All beginnings are easy

Sarah: "It was very easy to get started with Yarado. The lines of communication are very short. We could immediately make appointments and recordings of the steps I had to go through manually before. Then Yarado started building that and we started testing it. Within two weeks we were online. You don't need any developer skills, it works very intuitively. Menno from Yarado put the entire application together for us. Sarah: "Yarado is a fast, accessible way to get rid of your administrative hassles. It's all well explained, very clear what's happening." Marieke: "Yarado also adjusts things very quickly if something is not going well. The service level is very high."

"Yarado is a fast, approachable way to get rid of your hassles."

Deletion sessions

This is a better solution than the one devised by the Ministry of Health, Welfare and Sport (VWS). Marieke: "There has been more attention for it in recent years, also at the national level. For example, scrapping sessions were devised by VWS, but they didn't really help. That was a bit of fighting forms with forms."

Purple crocodile

Forms are already plentiful at a general practice. Marieke: "The most offensive is the purple crocodile referral. That term comes from an OHRA advertisement in which a girl has forgotten her purple crocodile in the pool and has to fill out all kinds of forms while the crocodile stands in plain sight behind the desk clerk. We call this type of referral that because it is quite useless.
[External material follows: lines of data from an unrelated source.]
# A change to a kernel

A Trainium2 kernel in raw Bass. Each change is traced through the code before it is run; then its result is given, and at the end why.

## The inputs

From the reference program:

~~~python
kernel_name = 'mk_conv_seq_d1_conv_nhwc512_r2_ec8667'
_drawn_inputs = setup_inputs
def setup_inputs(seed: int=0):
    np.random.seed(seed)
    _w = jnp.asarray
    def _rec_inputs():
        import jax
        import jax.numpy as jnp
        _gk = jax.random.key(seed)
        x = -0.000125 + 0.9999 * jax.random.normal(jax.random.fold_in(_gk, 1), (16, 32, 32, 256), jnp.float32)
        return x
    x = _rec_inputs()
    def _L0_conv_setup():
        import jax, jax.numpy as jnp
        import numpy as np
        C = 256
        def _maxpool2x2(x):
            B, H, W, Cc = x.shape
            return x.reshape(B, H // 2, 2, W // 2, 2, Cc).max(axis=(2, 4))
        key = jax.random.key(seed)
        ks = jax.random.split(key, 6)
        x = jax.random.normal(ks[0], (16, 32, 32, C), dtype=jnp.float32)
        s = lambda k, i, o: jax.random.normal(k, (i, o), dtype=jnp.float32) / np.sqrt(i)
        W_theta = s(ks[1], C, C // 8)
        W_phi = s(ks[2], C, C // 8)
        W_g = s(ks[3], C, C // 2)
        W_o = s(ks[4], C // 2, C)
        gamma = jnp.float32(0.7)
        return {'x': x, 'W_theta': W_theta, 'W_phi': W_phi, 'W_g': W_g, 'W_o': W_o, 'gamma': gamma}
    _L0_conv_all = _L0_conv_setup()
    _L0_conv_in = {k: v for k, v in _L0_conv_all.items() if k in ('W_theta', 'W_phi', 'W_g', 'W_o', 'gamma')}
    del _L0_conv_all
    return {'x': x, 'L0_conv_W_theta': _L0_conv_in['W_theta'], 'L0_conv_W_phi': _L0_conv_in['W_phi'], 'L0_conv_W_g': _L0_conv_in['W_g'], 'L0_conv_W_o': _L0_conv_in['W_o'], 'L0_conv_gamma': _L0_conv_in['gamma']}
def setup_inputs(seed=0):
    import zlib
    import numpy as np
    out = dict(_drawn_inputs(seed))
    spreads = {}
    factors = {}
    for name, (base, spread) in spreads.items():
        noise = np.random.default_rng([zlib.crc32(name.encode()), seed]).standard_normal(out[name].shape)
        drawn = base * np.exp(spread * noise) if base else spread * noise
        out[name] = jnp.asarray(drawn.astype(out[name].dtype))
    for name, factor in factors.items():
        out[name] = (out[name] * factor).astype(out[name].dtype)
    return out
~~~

Patients have to come and get such a form because they need a certain check mark from the doctor for their health insurance, but not because anything of medical knowledge is being asked of the doctor. Very frustrating. It's a blank referral. Of course, a robot could pick this up that way, too."

Mail processing is next

Plenty to automate in healthcare, but the focus at HZK will soon be on mail processing. Marieke: "In the near future, we want to work on the referral letters that come in. The biggest pressure is on our physician assistants. We really have shortages there, this is a national problem by the way. We want them to have to process fewer letters and be able to talk to people more. I estimate that as a general practice we spend 2 hours a day processing mail, so a quarter of the day. It would be great if we could become more efficient at this."